(Provided entries begins)
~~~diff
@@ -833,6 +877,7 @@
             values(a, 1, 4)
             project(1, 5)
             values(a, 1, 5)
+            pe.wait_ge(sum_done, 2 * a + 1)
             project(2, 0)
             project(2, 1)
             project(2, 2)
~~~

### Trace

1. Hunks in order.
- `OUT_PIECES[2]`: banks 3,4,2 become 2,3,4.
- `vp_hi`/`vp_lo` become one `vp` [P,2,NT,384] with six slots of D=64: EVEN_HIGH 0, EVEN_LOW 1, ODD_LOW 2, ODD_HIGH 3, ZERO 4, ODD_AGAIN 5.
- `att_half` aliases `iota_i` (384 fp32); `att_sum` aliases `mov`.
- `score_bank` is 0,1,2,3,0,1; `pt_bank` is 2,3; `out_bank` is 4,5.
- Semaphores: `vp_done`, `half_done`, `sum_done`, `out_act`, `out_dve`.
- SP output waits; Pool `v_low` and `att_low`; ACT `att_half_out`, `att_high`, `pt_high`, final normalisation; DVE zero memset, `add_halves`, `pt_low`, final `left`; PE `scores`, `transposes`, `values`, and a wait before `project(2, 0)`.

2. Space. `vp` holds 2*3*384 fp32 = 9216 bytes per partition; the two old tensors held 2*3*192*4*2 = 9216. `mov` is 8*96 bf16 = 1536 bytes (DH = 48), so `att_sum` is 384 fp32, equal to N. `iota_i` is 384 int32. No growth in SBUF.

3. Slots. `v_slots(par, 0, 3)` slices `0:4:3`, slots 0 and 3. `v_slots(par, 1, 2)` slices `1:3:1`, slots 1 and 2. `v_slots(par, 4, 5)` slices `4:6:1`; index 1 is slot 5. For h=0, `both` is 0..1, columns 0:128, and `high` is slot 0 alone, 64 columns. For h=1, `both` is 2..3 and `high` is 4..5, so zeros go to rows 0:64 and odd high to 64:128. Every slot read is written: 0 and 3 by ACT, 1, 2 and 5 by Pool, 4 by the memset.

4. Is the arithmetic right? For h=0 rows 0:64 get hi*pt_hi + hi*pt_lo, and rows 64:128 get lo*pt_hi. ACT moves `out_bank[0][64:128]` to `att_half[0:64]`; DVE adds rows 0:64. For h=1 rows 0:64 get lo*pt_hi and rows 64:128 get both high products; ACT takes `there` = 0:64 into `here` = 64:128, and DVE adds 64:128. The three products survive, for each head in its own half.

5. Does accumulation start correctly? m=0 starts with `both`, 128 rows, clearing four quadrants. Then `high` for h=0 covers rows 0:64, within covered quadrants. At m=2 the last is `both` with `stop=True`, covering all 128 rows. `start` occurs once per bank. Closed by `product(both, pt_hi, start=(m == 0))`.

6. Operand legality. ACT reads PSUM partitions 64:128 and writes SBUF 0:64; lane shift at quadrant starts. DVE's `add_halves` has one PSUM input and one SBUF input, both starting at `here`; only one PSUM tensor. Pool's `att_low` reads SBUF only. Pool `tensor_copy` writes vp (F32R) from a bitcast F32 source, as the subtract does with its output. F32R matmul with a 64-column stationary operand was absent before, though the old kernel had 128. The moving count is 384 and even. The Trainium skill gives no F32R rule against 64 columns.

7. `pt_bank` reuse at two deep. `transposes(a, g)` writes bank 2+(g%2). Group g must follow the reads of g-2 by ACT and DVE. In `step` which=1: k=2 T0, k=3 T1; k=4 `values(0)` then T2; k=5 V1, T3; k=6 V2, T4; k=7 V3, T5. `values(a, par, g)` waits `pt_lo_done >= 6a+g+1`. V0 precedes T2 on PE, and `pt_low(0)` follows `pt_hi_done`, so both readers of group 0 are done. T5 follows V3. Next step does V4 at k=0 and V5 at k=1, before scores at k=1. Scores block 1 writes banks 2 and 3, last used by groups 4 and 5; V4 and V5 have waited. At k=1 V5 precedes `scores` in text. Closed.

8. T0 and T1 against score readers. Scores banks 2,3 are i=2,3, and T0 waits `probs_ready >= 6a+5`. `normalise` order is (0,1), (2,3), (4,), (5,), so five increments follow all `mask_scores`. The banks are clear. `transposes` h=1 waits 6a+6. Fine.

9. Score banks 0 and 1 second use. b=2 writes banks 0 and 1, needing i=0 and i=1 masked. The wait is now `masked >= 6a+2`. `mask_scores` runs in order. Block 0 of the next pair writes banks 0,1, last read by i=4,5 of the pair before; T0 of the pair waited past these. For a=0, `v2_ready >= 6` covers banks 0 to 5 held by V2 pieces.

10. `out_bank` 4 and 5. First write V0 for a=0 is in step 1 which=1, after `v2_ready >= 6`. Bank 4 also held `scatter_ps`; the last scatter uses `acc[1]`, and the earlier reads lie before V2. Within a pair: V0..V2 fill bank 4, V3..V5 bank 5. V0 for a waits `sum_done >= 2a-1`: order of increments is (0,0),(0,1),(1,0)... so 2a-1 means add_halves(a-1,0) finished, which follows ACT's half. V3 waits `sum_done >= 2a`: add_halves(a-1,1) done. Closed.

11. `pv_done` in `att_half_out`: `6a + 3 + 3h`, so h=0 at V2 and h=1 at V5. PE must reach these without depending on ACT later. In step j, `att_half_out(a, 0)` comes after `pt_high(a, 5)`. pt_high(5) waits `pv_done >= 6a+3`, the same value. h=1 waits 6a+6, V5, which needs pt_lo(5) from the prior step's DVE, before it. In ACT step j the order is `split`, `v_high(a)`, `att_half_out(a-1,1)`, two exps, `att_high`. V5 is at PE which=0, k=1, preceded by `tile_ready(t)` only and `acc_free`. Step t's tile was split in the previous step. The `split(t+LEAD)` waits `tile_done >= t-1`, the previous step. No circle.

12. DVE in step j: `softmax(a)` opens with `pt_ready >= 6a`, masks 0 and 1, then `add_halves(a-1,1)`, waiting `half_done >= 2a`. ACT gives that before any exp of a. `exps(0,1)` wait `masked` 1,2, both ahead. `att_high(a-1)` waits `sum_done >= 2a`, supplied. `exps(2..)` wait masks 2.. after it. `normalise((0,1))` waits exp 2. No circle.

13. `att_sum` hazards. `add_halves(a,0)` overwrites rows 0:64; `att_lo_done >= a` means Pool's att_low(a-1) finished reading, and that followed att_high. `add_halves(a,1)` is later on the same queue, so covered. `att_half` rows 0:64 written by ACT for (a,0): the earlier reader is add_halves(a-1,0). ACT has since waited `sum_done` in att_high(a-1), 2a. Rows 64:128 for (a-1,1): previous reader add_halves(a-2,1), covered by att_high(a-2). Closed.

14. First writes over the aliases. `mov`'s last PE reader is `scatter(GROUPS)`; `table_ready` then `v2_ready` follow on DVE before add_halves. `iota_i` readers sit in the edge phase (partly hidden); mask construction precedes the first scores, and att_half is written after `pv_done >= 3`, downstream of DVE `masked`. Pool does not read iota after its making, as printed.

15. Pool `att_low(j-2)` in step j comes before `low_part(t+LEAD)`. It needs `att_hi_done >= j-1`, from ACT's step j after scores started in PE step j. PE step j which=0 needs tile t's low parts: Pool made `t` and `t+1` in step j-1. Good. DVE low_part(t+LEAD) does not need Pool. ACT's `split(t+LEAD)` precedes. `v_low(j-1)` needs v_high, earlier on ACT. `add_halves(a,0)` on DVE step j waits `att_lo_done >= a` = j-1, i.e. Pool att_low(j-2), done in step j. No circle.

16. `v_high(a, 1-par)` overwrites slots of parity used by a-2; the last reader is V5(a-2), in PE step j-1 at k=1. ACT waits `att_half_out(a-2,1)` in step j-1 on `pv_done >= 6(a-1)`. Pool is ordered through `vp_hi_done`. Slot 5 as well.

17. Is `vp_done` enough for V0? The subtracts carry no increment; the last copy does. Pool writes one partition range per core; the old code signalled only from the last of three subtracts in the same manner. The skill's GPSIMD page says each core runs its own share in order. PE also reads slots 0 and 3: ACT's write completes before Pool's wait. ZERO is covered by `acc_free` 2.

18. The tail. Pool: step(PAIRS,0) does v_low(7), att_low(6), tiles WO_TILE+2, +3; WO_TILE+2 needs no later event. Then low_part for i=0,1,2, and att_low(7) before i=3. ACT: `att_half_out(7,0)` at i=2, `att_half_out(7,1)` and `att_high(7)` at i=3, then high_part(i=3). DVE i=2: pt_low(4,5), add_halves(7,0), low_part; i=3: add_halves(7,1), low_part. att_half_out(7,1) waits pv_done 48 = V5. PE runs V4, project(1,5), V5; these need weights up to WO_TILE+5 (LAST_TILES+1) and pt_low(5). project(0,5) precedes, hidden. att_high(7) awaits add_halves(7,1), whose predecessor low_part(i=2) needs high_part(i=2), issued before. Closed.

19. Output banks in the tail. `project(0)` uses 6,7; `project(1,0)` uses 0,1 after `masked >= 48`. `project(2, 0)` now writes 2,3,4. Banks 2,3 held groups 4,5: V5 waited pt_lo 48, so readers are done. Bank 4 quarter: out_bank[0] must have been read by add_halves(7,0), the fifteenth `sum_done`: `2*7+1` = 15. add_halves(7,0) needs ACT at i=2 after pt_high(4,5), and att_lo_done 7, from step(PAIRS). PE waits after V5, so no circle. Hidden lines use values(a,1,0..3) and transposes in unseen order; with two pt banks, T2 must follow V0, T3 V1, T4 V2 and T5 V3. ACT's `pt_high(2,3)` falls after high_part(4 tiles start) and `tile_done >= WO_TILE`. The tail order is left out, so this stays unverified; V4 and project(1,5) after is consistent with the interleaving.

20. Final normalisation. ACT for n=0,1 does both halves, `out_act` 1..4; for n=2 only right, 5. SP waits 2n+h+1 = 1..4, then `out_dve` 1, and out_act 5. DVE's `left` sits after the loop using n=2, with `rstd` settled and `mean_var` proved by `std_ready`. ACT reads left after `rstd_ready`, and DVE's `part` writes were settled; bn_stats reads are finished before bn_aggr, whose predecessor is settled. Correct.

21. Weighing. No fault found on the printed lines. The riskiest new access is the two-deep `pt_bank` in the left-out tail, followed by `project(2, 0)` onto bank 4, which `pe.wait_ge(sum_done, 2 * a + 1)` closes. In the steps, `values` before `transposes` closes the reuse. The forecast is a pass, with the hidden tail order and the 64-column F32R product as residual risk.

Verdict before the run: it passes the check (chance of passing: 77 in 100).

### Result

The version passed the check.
(Provided entries ends)
Problem =
Reproduce exactly, with nothing added, the lines from the one that contains "Verdict before the" to the end of the data.

Reply =
Verdict before the run: it passes the check (chance of passing: 77 in 100).

### Result

The version passed the check.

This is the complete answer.